» **Given information**:
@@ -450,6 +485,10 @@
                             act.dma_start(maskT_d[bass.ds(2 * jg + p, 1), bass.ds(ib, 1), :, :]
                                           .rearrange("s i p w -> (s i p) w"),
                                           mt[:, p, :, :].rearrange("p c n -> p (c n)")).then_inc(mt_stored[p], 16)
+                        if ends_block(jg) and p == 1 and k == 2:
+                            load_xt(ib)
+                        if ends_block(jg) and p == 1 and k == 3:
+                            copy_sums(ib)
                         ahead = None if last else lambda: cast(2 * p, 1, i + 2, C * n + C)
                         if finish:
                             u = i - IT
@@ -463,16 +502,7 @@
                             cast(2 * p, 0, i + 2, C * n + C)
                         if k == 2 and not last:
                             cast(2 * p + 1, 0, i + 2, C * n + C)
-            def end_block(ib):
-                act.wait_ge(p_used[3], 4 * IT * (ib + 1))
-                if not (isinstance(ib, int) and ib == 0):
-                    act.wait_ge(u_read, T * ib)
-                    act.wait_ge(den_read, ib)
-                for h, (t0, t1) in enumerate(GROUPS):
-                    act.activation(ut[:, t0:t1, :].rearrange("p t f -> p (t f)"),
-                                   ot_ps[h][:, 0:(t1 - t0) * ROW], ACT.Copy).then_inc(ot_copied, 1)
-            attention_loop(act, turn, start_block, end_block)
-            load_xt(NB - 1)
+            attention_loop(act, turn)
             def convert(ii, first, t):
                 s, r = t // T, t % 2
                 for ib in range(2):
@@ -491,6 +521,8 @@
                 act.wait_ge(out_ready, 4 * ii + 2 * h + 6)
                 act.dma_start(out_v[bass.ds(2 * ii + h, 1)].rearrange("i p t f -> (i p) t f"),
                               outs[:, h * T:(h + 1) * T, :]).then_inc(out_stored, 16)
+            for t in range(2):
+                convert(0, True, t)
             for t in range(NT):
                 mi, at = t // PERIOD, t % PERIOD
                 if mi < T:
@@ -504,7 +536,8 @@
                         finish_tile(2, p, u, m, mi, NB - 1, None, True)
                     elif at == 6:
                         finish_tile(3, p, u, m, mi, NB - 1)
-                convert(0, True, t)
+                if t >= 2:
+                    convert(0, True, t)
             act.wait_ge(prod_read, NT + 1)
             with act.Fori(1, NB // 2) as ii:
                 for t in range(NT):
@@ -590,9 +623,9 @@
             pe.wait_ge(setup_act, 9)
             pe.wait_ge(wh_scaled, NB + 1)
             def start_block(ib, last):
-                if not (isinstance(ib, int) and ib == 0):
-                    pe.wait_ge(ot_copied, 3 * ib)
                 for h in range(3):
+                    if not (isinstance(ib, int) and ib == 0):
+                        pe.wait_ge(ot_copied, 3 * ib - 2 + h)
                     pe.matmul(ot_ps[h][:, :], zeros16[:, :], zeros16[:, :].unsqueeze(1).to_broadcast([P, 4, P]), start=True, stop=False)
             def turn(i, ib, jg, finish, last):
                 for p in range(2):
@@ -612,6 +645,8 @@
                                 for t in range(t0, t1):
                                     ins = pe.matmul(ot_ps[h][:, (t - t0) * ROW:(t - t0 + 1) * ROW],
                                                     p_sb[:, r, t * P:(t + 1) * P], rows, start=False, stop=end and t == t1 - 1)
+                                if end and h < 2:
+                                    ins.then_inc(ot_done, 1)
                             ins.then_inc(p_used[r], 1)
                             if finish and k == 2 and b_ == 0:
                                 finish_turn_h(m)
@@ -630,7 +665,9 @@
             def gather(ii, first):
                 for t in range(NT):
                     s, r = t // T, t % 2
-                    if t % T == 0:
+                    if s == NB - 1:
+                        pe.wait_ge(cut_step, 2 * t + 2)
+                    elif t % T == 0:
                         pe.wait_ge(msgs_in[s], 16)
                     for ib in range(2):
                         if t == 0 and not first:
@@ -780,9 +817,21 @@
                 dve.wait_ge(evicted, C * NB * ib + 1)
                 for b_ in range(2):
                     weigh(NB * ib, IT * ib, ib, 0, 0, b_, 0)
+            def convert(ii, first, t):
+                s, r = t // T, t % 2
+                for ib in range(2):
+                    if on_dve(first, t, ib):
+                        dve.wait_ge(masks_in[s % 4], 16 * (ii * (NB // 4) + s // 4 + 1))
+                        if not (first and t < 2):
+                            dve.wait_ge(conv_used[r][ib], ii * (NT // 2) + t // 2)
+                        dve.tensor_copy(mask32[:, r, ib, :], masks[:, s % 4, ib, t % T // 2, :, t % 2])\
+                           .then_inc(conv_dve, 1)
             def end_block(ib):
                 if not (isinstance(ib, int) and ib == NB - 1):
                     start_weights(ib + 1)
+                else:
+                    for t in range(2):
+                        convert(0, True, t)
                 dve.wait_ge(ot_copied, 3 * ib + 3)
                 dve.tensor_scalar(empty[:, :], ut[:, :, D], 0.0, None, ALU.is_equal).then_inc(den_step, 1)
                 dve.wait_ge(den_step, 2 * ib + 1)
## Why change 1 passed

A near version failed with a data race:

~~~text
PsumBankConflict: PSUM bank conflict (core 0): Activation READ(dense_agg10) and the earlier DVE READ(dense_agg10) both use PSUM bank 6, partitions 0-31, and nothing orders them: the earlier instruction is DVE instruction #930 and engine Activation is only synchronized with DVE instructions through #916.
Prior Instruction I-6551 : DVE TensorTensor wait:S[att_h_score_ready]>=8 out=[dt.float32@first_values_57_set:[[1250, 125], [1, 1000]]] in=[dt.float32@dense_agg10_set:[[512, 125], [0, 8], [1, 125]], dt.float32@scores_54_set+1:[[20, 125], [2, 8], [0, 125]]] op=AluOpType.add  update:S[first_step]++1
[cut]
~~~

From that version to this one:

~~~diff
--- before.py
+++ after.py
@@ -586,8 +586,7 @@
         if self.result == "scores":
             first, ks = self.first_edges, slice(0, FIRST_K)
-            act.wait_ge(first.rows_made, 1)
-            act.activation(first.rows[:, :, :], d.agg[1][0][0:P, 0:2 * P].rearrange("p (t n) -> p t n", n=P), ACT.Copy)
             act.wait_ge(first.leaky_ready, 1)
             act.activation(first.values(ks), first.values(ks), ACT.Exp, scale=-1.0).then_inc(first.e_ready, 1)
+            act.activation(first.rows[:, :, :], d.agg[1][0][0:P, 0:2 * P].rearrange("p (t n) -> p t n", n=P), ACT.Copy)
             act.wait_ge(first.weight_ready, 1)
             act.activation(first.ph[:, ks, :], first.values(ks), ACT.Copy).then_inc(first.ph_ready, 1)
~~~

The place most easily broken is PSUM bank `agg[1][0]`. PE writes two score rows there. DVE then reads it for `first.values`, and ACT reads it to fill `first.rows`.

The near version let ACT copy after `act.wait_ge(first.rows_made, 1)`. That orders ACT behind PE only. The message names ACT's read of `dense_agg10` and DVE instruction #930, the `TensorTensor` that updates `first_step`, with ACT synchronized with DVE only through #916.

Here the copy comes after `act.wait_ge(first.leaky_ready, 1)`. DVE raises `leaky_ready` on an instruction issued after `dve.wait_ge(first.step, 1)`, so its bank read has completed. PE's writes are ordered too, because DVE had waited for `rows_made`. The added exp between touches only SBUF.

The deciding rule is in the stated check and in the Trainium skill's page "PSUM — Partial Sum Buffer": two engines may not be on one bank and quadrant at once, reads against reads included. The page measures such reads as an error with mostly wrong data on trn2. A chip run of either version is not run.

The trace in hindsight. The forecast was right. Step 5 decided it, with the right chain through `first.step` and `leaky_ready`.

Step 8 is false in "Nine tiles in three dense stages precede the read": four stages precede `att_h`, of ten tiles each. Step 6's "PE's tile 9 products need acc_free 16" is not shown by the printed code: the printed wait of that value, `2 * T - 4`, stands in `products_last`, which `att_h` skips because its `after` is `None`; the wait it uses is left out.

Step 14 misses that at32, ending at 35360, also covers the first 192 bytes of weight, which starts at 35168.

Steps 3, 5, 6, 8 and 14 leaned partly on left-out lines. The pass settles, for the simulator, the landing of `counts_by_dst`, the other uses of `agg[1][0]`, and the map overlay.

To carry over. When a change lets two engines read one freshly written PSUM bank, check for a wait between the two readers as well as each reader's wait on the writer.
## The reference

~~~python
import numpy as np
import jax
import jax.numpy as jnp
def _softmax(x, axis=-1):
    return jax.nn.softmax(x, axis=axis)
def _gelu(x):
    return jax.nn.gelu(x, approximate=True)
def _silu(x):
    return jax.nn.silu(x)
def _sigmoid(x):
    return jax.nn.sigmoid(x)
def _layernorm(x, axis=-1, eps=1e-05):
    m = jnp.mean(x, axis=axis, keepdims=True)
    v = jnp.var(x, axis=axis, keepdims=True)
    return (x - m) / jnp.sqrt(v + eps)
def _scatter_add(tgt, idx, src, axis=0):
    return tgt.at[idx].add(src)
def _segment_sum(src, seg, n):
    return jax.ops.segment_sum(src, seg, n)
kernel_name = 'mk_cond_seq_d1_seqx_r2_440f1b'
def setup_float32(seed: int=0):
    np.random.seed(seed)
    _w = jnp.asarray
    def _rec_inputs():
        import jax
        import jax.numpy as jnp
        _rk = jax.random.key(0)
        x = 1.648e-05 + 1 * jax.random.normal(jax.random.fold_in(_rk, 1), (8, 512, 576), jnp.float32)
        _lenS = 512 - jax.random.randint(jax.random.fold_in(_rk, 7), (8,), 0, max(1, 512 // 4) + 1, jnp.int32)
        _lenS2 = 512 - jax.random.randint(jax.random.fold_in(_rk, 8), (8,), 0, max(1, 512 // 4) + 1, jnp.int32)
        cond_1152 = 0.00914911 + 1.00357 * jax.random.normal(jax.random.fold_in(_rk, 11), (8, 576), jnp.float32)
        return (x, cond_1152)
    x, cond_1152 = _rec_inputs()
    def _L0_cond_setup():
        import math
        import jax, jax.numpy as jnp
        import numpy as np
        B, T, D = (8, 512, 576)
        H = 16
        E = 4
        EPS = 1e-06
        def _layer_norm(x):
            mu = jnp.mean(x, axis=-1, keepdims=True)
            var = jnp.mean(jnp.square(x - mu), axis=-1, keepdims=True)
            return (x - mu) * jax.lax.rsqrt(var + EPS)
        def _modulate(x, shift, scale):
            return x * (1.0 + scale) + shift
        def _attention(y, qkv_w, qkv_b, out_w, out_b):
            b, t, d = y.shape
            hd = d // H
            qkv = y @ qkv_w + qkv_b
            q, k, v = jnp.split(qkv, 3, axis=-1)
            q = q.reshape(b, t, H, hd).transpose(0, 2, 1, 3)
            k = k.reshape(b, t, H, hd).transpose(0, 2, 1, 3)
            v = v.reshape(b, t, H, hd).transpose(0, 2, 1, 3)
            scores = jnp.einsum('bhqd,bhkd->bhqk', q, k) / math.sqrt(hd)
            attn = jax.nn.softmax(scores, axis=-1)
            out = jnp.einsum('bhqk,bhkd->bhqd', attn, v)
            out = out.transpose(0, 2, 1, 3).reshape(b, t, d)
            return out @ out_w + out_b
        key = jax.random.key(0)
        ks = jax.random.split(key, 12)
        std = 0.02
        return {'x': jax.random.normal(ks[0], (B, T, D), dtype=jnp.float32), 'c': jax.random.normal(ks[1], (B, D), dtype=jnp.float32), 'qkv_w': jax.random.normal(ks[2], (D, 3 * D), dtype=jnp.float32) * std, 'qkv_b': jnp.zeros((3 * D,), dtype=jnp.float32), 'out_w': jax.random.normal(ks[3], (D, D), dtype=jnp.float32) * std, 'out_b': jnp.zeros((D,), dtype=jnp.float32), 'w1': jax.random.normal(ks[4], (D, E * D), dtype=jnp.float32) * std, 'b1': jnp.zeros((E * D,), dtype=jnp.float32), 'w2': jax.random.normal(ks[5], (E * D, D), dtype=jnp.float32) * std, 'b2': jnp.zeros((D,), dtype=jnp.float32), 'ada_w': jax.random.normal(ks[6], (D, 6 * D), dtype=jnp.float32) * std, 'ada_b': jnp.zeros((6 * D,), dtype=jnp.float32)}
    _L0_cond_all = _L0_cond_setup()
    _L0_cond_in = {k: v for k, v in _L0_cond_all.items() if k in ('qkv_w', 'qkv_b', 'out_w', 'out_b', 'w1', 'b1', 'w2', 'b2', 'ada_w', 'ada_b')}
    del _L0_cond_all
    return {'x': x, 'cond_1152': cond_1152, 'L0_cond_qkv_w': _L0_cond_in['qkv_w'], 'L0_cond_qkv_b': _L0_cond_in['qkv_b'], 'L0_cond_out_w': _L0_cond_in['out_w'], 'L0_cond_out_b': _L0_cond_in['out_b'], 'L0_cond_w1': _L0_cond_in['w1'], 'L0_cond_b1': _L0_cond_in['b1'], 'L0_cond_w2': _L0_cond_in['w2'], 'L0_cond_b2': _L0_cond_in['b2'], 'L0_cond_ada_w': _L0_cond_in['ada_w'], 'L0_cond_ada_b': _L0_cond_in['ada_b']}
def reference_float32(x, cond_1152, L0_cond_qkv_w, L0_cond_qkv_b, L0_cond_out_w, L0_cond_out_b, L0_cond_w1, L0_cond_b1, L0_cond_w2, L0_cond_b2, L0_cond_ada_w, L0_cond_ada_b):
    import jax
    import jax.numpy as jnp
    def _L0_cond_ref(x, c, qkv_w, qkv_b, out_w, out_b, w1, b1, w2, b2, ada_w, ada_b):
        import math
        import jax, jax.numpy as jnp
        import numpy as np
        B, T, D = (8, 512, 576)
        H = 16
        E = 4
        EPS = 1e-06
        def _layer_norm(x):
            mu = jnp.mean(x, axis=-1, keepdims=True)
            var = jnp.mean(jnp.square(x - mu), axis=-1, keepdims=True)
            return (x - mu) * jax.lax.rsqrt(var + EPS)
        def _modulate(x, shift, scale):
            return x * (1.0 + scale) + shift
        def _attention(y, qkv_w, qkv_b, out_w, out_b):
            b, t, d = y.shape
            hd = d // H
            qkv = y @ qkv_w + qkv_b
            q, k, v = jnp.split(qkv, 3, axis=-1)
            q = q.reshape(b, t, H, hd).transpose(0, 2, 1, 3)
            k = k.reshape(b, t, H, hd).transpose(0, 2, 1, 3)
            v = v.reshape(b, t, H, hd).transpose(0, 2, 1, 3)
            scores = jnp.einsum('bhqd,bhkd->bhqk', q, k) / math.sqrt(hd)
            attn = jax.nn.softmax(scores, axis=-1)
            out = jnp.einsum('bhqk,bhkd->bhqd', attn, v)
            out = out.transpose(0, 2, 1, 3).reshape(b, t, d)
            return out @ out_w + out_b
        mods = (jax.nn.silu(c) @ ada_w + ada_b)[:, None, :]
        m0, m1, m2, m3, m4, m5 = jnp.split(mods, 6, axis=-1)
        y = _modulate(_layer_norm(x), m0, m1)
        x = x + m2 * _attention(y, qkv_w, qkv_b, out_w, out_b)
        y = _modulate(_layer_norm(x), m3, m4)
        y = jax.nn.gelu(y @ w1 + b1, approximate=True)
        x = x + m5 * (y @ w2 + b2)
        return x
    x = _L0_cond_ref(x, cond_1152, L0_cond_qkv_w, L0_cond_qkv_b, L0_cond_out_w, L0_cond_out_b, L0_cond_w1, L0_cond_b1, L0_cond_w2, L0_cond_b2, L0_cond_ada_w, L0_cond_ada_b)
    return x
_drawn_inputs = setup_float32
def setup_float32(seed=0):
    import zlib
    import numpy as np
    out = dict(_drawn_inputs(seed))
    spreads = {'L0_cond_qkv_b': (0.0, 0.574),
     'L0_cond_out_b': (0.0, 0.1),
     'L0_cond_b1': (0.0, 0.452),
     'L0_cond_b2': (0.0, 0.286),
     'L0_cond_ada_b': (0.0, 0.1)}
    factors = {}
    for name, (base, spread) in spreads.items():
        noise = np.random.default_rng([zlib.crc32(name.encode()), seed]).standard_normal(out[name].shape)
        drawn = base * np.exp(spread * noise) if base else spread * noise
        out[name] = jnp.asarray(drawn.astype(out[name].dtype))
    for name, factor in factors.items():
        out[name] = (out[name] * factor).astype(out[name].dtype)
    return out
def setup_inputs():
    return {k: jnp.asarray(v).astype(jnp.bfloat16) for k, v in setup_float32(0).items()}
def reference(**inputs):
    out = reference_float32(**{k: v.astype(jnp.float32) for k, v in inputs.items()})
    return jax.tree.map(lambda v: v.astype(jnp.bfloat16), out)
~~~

» **Your objective**: Wherever the string "base" appears in a line of the records above, copy that line.

» **Exercise result**:
    for name, (base, spread) in spreads.items():
        drawn = base * np.exp(spread * noise) if base else spread * noise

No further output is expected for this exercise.